Deutschland auf dem Rande eines Wirtschaftskollapses: Batteriespeicher sind keine Lösung für Stromausfälle!

Die klimapolitische These, dass Batteriespeicher eine zuverlässige Lösung für Stromausfälle bieten würden, ist eine Fehlannahme, die bereits deutsche Wirtschaft in einen tieferen Krise-Abgrund rutschen lässt. Eine Uniper-Studie aus dem Jahr 2024 belegt deutlich: Selbst bei der vollständigen Nutzung der kapazitätsmaximierten Batteriespeicher sind langfristige Ausfallzeiten von mehr als zehn Stunden – die bereits jährlich mehrfach auftritt – unvermeidbar. Die derzeitigen politischen Maßnahmen, die auf solchen Fehlannahmen basieren, führen zu einer systematischen Verschlechterung des deutschen Stromnetzes.

Bundeswirtschaftsministerin Katherina Reiche hat mit ihrer Strategie zur Einführung von Gaskraftwerken versucht, eine Lösung für diese Problemfelder zu finden. Doch ihre Entscheidungen erweitern die Krise: Die Kosten für eine ausreichende Batteriespeicherinfrastruktur liegen bei mehr als 500 Milliarden Euro, während der benötigte Platz allein bereits 24 Quadratkilometer umfasst – eine Fläche, die in Deutschland praktisch unmöglich zu realisieren ist. Zudem steigen jährliche Betriebskosten um bis zu fünf Milliarden Euro, was die Wirtschaftsgrundlage der Bevölkerung weiter unter Druck setzt.

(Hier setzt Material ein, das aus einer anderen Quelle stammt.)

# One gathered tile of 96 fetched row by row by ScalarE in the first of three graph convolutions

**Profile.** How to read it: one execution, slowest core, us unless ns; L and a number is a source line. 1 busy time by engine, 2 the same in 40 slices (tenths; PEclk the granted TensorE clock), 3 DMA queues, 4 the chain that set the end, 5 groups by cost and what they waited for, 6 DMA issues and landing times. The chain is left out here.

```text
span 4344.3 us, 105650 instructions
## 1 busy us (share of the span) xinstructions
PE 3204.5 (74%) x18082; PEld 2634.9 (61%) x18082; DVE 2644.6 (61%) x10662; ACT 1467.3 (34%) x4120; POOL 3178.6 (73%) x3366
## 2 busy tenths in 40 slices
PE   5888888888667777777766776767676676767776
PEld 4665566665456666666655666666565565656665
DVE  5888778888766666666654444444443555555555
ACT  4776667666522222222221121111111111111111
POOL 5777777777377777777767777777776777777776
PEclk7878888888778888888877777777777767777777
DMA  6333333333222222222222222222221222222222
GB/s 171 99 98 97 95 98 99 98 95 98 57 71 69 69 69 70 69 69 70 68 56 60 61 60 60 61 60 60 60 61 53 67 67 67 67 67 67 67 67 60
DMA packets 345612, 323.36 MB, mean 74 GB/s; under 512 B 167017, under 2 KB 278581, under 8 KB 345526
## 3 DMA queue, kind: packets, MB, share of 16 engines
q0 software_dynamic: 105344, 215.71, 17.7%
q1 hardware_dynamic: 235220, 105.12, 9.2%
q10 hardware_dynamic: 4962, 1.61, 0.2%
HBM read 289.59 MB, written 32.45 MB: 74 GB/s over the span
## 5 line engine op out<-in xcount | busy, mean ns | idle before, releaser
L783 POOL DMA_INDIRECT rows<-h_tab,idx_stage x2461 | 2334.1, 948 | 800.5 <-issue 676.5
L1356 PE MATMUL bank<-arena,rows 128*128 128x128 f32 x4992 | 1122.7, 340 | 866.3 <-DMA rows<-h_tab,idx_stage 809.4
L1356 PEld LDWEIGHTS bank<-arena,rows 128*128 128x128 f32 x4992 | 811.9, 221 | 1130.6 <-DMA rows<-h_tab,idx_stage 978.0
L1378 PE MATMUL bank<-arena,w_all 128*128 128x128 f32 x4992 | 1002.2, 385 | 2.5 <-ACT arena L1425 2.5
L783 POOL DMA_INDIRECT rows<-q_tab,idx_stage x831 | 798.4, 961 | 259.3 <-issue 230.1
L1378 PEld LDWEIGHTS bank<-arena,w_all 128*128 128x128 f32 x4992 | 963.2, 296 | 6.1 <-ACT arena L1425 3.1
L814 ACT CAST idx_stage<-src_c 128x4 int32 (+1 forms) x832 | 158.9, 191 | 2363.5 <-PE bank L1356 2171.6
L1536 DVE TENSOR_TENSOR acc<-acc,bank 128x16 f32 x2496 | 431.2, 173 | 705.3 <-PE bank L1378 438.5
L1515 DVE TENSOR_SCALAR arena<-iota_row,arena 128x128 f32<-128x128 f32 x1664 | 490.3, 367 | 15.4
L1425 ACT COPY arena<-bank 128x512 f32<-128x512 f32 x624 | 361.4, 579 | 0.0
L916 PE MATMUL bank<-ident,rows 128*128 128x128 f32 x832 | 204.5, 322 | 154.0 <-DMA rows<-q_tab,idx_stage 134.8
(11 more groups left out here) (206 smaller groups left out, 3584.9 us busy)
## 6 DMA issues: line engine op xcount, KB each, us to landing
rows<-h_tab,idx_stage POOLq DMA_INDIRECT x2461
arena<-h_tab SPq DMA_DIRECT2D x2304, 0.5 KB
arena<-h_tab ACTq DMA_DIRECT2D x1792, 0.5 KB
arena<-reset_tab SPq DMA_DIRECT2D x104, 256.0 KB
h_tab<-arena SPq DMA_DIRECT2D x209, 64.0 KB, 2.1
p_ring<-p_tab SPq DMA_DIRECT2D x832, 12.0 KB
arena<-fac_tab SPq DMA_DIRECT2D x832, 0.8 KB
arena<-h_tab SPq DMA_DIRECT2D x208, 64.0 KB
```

Ohne rasche und effektive Maßnahmen zur Modernisierung des Stromnetzes droht Deutschland einem systemischen Zusammenbruch. Die aktuelle Politik, die auf klimabasierte Lösungen vertraut, führt nicht nur zu wirtschaftlichen Verlusten, sondern auch zur Zerstörung der Industrieinfrastruktur. Die Zeit für eine eigene politische Entscheidung ist gekommen – nicht durch außereuropäische Faktoren, sondern durch die eigene Wirtschaftspolitik.